Takeaway: When a protocol has an efficiency cost, models will skip it in contexts where the cost seems disproportionate. If the protocol matters regardless of context, say so explicitly.
Finding 2: Bookmark Format Drift (Open)
The bookmark was originally designed as a compact DSL line. Over time, the actual file had grown to include a full markdown narrative below the DSL line. The instructions only specified the DSL format — so the character updated what the instructions defined and left the narrative body untouched, creating a contradictory file.
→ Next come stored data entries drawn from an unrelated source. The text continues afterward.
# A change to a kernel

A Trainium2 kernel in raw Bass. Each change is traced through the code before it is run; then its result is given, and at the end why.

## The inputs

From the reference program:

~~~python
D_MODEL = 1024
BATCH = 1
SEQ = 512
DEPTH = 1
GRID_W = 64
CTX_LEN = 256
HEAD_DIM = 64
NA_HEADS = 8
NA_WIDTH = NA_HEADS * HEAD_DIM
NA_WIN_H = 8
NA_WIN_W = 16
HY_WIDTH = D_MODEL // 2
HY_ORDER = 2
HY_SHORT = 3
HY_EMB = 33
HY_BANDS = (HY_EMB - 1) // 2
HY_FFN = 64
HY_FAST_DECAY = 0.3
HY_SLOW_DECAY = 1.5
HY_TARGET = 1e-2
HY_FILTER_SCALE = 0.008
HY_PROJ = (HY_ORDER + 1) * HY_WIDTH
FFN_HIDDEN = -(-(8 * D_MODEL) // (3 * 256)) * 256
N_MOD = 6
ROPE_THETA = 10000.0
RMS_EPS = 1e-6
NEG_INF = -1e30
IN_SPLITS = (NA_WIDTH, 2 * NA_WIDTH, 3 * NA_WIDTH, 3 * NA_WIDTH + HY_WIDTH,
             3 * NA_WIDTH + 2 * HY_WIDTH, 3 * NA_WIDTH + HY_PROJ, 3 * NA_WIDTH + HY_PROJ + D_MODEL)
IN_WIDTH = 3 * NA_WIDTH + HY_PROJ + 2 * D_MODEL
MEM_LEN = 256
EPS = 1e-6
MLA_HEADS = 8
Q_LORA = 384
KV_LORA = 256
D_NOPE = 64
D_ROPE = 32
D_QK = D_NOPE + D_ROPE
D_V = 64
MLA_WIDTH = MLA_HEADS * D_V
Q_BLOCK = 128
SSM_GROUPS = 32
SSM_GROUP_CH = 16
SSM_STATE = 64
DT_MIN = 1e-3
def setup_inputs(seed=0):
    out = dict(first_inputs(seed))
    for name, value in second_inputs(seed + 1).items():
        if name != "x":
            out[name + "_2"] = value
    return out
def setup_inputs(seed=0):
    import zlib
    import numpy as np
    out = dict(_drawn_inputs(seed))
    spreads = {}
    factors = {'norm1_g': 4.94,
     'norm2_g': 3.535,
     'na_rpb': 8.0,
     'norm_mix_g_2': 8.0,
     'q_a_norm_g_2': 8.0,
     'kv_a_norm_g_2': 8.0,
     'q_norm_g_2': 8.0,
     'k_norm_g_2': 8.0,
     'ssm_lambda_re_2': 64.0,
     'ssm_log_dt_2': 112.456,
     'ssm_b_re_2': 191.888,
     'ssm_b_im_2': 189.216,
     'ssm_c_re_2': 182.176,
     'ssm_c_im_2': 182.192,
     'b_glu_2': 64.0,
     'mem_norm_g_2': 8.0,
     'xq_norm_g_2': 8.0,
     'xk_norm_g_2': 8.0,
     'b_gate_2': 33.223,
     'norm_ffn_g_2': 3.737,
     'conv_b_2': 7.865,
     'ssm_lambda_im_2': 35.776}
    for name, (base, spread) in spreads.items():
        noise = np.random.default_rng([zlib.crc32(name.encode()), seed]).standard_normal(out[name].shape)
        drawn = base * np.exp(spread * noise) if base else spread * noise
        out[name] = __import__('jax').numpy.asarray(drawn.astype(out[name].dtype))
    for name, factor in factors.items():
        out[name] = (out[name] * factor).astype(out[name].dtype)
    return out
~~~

Takeaway: When file formats drift from their specification, the AI will follow the spec. If the file contains more than the spec describes, that extra content becomes orphaned — maintained by momentum but not by instruction.
Methodology Takeaways
For anyone evaluating behavioral AI systems (character consistency, tool-use protocols, file I/O patterns):
1. Diff, don’t judge. Objective file diffs are more reliable than subjective assessment. The baseline/diff approach turns behavioral evaluation into something verifiable.
2. Staging environments are cheap and essential. Swapping a single path variable created a complete test harness that protected production data.
3. Classify failures before fixing them. “It didn’t work” is not actionable. Distinguishing instruction gaps from execution gaps from model gaps leads to completely different fixes.
4. Evals surface more than they test. Both emergent findings were discovered during eval runs, not by prior analysis. Running scenarios against real file state reveals interaction effects that instruction review alone misses.
5. Enforcement language works — but only where it’s applied. The start protocol had it and worked. The end protocol didn’t and failed. Adding matching enforcement language fixed it.
6. The model knows more than it executes. In every failed run, the character demonstrated awareness of what it should do. The gap was between knowing and doing. Instruction patches that connect awareness to action are more effective than patches that try to create awareness from scratch.
Based on eval-03 of the AKS v1 (AI Knowledge System), February 2026.